— REQUIRED ACTION —
Give back exactly the lines of the data below, starting with the line that has "(j g) c -> p j" and going on through the line that has "# ... lines 536 to 574 stand in the diff".

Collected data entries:
::::::::::
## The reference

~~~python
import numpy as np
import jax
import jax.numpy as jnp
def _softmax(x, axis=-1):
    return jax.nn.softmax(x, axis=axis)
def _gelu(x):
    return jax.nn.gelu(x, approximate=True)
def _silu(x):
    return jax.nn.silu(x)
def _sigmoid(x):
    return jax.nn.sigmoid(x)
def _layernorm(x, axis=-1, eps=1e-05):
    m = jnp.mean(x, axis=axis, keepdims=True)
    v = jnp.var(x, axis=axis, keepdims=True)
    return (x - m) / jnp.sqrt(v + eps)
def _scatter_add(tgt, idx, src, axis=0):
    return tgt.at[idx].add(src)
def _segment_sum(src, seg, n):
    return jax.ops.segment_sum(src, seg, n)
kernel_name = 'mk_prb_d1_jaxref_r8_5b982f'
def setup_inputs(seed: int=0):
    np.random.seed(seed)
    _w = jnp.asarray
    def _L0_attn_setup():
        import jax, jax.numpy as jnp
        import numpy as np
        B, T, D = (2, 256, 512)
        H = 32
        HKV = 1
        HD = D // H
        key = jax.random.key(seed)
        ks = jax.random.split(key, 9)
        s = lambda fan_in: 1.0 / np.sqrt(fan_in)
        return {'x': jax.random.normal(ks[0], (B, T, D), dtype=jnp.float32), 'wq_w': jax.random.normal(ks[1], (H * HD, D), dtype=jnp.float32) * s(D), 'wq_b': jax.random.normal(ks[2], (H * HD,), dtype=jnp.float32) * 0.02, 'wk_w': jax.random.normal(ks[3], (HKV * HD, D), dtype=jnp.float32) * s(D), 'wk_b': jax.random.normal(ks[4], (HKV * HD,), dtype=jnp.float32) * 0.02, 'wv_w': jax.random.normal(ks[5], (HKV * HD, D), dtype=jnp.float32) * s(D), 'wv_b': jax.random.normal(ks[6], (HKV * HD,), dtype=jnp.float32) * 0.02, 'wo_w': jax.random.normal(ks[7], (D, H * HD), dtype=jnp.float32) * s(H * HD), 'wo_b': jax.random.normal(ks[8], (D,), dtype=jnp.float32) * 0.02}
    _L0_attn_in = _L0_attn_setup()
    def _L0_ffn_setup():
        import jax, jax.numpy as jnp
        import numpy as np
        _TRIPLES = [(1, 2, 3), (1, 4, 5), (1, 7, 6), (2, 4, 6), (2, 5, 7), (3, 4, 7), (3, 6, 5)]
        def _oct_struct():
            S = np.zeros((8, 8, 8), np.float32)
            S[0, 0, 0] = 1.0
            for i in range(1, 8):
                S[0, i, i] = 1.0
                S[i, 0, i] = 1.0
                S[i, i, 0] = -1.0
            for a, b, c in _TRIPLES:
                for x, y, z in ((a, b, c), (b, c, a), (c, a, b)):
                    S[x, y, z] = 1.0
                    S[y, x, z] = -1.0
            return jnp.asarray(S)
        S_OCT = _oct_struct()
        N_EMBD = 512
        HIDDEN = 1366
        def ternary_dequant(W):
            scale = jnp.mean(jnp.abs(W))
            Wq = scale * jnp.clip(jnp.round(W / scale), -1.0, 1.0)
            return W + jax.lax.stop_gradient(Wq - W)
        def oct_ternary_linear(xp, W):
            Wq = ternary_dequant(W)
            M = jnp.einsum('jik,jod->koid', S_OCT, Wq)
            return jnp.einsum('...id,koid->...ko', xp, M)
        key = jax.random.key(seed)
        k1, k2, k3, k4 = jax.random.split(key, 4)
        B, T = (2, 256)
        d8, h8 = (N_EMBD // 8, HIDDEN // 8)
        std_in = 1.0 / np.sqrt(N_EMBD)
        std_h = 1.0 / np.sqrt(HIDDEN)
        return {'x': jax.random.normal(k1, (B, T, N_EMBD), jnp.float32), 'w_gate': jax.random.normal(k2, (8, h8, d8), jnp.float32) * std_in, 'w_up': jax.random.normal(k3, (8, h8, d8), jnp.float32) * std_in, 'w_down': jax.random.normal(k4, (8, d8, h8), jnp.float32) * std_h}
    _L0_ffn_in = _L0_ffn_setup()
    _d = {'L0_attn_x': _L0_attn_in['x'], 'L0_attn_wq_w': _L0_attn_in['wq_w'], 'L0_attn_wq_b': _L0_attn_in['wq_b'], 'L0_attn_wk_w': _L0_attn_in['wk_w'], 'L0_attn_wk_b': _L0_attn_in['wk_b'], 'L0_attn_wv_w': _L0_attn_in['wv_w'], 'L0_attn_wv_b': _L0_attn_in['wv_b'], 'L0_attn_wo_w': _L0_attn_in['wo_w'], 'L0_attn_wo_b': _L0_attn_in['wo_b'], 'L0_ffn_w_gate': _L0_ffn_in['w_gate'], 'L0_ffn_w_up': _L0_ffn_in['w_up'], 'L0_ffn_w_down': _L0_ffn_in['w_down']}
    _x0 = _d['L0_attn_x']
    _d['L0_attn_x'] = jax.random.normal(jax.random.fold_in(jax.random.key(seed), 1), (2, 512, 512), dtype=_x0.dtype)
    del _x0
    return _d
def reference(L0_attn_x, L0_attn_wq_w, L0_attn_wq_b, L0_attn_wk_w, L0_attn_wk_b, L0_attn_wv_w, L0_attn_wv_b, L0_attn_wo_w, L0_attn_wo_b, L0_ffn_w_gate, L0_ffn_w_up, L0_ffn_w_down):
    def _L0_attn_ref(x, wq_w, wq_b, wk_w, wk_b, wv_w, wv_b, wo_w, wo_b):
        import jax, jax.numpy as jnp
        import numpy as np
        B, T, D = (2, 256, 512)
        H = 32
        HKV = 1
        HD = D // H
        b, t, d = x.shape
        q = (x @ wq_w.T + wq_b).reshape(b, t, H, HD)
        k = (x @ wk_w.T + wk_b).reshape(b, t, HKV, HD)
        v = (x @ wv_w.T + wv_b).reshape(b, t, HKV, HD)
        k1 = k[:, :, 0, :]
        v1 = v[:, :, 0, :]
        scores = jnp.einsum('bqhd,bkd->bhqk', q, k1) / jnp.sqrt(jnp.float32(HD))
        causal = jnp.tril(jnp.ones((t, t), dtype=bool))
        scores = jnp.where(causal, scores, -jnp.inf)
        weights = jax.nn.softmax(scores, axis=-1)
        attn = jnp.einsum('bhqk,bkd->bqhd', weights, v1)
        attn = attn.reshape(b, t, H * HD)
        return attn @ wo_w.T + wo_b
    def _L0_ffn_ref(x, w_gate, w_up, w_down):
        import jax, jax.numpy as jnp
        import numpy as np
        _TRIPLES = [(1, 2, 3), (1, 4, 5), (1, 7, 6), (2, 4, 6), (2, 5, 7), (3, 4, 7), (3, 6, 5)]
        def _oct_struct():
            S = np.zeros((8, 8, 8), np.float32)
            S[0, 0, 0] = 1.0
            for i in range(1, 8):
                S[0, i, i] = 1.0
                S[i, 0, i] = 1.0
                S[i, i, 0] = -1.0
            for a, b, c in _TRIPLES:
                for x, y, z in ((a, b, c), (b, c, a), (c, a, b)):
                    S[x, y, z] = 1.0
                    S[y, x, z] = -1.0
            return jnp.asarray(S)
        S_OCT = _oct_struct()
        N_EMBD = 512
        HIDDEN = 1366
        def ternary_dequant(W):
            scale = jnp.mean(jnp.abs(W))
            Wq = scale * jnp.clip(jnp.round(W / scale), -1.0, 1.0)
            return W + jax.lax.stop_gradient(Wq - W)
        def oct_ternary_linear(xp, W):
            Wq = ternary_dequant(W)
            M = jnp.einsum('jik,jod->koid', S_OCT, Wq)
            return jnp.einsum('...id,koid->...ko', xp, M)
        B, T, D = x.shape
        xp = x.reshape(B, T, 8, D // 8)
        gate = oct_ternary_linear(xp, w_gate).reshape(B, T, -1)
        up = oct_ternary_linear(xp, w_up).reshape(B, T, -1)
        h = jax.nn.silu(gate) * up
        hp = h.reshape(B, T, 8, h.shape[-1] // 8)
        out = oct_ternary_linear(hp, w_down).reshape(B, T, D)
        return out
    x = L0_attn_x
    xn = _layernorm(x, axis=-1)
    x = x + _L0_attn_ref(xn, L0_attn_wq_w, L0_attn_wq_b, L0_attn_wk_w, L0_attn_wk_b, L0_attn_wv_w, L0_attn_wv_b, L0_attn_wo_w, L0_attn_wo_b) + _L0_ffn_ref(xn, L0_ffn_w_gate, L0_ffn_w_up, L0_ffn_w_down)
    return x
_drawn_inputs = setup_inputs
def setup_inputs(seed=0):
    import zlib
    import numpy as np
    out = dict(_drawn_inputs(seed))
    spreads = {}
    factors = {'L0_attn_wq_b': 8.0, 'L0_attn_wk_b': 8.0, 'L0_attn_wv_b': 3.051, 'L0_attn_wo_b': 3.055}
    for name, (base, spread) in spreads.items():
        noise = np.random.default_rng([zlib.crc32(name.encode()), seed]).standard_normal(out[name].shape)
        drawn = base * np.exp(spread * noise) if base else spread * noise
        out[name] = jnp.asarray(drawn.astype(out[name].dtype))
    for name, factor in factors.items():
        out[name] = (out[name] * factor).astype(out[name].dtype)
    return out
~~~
::::::::::
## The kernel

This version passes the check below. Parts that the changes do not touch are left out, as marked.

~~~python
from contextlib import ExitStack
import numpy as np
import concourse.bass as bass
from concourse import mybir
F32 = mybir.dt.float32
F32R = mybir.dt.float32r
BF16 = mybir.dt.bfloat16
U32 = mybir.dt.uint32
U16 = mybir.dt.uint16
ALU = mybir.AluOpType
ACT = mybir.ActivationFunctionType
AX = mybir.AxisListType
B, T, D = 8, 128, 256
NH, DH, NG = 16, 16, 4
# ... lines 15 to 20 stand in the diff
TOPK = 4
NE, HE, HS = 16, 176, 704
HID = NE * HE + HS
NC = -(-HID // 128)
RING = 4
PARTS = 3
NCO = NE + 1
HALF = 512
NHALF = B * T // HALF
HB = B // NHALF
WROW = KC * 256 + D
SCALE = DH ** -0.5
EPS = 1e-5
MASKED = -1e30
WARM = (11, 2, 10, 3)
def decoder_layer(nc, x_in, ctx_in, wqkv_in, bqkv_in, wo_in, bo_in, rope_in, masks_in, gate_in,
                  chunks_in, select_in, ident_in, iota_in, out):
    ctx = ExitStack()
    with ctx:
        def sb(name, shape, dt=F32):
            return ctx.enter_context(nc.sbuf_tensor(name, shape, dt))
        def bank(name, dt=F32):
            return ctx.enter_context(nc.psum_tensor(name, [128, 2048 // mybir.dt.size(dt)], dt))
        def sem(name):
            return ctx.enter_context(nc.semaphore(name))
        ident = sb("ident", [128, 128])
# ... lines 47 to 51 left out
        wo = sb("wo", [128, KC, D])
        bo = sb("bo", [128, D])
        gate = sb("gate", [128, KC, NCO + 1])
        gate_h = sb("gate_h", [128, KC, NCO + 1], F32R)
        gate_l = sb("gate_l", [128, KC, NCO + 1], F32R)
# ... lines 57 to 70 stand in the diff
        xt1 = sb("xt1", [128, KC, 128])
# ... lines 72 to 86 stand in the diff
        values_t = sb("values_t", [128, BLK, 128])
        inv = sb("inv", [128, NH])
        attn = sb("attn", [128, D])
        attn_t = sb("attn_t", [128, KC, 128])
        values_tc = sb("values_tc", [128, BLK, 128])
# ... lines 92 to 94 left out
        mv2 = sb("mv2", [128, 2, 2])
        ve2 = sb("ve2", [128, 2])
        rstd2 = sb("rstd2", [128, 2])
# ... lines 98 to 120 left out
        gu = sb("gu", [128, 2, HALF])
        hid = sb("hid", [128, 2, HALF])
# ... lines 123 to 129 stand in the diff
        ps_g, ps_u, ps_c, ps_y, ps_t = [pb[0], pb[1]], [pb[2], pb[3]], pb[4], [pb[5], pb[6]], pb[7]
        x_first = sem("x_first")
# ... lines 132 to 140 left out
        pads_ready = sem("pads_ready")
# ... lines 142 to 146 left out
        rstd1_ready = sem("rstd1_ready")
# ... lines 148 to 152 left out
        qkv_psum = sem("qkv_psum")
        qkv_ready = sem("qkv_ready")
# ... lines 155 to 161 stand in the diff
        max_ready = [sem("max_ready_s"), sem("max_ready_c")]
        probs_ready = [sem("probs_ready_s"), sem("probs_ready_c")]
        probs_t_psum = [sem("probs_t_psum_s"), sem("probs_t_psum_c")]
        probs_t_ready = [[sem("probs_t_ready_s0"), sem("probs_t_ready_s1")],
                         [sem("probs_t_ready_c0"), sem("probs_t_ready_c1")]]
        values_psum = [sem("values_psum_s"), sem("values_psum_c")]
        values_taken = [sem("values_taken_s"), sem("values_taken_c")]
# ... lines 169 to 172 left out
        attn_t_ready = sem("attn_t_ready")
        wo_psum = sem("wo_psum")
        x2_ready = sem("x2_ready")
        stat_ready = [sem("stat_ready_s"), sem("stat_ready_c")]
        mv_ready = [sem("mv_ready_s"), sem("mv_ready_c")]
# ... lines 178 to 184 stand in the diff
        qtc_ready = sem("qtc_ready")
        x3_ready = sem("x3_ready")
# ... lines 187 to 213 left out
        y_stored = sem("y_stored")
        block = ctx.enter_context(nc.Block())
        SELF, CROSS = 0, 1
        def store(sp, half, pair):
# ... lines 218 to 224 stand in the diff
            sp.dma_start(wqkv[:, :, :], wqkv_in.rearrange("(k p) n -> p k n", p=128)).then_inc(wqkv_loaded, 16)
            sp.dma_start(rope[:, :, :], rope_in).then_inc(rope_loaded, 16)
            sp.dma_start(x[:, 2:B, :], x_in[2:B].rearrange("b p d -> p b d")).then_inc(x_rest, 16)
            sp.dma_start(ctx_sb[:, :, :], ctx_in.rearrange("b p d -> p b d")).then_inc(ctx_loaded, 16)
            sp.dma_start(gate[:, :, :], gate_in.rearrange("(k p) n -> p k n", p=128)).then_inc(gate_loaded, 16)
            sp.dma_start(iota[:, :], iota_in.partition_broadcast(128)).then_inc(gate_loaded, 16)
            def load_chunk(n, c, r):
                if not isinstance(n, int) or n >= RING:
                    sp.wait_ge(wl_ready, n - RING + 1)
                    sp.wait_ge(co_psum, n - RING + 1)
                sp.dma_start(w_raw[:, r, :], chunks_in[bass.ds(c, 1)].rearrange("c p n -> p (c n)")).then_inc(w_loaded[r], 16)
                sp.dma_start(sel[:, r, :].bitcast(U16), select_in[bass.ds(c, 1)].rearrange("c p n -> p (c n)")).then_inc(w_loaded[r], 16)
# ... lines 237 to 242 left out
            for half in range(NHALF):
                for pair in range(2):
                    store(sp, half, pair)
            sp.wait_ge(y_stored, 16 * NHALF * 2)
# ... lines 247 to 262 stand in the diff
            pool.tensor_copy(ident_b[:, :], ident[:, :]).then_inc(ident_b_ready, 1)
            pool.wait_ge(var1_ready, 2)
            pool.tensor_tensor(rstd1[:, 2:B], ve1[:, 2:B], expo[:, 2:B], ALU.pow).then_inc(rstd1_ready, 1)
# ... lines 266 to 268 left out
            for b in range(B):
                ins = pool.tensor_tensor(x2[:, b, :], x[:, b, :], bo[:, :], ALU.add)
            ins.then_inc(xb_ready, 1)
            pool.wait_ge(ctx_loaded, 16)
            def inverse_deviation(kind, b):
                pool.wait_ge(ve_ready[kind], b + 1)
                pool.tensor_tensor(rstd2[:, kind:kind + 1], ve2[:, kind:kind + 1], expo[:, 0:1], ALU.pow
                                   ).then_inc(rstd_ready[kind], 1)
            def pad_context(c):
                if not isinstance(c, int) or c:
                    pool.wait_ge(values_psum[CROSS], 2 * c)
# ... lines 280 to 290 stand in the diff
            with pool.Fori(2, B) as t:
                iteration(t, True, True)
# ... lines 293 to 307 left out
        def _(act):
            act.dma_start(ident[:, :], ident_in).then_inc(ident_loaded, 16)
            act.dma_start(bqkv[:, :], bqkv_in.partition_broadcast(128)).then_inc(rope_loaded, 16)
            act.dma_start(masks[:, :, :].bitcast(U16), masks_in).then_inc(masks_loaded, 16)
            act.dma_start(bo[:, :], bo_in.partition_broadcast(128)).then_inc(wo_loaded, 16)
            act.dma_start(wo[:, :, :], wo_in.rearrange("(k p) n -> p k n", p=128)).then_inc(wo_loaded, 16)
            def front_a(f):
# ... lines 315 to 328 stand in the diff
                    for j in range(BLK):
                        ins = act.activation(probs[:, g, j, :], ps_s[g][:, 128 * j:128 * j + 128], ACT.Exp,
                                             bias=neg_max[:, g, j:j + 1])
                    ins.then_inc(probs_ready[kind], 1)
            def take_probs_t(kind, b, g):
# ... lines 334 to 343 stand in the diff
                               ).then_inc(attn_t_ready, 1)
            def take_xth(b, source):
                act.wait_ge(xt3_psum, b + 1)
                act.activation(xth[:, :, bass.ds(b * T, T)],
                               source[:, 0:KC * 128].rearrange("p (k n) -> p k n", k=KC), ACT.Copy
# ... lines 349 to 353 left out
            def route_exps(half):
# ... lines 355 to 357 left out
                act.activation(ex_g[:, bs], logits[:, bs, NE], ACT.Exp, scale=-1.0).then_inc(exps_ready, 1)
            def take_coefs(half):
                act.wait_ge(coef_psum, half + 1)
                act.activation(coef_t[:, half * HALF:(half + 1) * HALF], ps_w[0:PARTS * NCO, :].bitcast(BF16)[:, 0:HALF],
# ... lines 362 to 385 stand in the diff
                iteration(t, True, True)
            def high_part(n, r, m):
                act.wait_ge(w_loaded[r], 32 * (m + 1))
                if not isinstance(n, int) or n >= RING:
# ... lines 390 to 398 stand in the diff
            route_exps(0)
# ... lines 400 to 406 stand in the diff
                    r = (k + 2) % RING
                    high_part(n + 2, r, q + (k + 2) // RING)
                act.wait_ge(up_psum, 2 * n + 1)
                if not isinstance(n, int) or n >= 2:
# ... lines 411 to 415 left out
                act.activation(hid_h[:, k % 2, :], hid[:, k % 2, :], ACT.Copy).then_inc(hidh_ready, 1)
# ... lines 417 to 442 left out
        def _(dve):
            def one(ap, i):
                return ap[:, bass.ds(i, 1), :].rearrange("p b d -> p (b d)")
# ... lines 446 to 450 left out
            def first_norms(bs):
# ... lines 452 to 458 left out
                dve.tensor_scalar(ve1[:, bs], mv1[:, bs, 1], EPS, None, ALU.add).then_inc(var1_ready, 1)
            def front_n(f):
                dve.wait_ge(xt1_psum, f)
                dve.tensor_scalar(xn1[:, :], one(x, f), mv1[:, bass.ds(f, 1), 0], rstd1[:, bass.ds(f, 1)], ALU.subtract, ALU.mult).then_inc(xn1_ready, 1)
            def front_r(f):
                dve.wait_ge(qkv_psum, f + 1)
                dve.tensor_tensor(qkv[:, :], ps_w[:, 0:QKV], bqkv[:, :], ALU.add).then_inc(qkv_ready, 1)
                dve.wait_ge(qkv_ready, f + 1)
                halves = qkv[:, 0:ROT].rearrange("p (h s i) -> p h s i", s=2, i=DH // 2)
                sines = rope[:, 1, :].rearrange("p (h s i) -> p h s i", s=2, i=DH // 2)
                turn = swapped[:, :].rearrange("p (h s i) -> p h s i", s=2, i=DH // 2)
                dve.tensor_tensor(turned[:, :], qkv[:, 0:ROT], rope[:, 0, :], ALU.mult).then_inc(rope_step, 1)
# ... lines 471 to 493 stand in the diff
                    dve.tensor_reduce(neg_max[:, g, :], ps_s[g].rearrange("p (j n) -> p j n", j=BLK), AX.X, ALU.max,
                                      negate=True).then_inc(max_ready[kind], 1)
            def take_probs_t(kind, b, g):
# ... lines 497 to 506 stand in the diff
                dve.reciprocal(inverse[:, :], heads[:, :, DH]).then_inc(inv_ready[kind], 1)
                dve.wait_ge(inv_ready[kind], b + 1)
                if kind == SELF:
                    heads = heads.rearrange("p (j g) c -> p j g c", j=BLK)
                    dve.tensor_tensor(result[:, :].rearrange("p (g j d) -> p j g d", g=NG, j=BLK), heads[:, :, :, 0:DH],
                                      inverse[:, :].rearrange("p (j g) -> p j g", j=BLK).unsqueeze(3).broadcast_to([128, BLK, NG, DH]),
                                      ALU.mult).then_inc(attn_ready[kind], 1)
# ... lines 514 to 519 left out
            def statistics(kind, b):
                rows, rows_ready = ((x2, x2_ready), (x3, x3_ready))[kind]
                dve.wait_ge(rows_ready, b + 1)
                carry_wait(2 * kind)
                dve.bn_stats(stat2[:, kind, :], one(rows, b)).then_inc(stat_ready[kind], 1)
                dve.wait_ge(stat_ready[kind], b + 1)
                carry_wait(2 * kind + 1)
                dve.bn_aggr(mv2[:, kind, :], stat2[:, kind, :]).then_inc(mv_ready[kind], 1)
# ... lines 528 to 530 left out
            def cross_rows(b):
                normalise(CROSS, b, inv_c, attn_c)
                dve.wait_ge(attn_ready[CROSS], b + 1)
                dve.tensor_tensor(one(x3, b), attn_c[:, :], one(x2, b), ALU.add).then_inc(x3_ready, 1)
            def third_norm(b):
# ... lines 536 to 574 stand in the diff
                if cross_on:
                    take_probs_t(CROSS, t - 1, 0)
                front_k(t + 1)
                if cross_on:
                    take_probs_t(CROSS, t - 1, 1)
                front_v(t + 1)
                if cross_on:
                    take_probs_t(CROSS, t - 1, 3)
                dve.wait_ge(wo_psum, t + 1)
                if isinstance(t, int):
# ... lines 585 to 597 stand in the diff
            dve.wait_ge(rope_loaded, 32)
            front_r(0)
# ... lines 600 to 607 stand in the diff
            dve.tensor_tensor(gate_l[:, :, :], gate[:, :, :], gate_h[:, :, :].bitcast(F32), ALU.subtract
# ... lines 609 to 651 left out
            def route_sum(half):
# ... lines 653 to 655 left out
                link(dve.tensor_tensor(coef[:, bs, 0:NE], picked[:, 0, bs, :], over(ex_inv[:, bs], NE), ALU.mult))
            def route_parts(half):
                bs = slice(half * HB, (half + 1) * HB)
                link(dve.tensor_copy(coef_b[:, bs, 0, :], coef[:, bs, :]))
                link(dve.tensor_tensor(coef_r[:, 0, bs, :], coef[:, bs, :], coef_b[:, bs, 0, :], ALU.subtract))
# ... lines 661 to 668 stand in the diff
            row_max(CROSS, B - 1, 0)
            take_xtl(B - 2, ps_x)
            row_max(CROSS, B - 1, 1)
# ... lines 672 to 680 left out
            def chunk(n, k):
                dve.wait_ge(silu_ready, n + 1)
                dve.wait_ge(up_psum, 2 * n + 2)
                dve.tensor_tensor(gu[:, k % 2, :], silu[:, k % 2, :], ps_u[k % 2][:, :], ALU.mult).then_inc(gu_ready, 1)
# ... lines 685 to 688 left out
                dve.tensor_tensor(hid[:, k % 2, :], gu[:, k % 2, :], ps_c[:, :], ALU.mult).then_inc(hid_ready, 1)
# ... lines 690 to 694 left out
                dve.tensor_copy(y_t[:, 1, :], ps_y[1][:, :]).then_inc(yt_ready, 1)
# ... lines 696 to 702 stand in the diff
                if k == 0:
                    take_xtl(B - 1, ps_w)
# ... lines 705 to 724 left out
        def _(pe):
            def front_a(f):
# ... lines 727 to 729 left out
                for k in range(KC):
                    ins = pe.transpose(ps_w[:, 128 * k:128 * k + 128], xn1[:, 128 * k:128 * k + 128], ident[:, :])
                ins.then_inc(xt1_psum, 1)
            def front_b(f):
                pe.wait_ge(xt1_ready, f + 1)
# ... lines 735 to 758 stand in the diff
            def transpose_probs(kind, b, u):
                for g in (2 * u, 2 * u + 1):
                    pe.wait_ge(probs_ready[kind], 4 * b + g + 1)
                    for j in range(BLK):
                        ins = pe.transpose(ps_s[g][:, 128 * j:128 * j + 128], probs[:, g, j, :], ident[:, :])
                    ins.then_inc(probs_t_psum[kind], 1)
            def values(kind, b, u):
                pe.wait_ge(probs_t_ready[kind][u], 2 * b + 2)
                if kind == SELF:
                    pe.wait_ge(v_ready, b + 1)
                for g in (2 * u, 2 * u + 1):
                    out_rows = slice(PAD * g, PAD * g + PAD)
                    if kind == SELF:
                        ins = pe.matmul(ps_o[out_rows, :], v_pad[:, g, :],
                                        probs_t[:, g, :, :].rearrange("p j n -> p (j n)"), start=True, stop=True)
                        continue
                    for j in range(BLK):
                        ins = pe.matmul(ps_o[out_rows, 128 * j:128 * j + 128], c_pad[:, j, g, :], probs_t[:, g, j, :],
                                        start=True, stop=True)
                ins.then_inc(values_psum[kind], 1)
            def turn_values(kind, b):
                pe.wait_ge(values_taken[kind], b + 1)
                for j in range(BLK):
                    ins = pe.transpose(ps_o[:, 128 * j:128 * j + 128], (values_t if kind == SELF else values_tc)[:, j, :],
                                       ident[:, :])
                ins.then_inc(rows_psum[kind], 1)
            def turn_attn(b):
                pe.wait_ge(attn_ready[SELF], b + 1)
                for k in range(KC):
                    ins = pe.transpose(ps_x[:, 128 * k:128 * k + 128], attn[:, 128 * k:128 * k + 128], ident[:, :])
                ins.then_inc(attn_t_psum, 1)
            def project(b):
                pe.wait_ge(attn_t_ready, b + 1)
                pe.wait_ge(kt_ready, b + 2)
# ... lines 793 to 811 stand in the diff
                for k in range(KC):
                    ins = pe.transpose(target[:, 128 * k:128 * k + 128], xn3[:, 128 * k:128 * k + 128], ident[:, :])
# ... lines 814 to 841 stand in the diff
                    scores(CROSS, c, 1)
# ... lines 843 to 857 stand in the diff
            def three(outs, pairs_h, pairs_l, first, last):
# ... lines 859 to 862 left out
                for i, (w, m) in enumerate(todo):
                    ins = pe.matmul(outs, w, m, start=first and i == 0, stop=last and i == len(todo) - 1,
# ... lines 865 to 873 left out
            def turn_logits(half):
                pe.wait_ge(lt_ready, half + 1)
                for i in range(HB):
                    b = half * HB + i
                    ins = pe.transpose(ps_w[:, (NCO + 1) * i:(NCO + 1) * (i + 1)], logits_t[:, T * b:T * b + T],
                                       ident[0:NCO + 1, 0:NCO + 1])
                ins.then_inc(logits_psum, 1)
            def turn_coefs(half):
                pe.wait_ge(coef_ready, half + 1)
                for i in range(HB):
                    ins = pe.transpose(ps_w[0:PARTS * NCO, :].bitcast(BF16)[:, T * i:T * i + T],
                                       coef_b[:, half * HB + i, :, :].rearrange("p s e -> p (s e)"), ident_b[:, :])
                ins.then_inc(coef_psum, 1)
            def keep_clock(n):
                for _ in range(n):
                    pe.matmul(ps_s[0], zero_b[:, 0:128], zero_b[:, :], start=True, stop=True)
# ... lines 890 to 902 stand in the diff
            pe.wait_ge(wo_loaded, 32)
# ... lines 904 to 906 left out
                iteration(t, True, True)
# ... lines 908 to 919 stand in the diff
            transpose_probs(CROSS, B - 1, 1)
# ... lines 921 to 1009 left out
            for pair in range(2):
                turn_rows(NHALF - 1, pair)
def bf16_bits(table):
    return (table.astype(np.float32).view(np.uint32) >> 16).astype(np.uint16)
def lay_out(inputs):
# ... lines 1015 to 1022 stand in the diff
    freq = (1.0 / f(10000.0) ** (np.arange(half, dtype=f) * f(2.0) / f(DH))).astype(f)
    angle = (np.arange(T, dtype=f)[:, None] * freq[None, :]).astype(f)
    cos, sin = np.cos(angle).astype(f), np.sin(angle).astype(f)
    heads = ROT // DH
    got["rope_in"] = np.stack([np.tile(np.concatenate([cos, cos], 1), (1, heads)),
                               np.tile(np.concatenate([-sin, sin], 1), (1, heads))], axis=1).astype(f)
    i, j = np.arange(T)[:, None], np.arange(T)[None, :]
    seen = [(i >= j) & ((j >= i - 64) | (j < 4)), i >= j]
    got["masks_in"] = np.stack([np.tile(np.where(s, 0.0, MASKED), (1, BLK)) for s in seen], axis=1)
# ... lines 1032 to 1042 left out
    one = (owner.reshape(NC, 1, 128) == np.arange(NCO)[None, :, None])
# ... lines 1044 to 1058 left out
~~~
::::::::::
— COMPLETED TASK —
                    heads = heads.rearrange("p (j g) c -> p j g c", j=BLK)
                    dve.tensor_tensor(result[:, :].rearrange("p (g j d) -> p j g d", g=NG, j=BLK), heads[:, :, :, 0:DH],
                                      inverse[:, :].rearrange("p (j g) -> p j g", j=BLK).unsqueeze(3).broadcast_to([128, BLK, NG, DH]),
                                      ALU.mult).then_inc(attn_ready[kind], 1)
# ... lines 514 to 519 left out
            def statistics(kind, b):
                rows, rows_ready = ((x2, x2_ready), (x3, x3_ready))[kind]
                dve.wait_ge(rows_ready, b + 1)
                carry_wait(2 * kind)
                dve.bn_stats(stat2[:, kind, :], one(rows, b)).then_inc(stat_ready[kind], 1)
                dve.wait_ge(stat_ready[kind], b + 1)
                carry_wait(2 * kind + 1)
                dve.bn_aggr(mv2[:, kind, :], stat2[:, kind, :]).then_inc(mv_ready[kind], 1)
# ... lines 528 to 530 left out
            def cross_rows(b):
                normalise(CROSS, b, inv_c, attn_c)
                dve.wait_ge(attn_ready[CROSS], b + 1)
                dve.tensor_tensor(one(x3, b), attn_c[:, :], one(x2, b), ALU.add).then_inc(x3_ready, 1)
            def third_norm(b):
# ... lines 536 to 574 stand in the diff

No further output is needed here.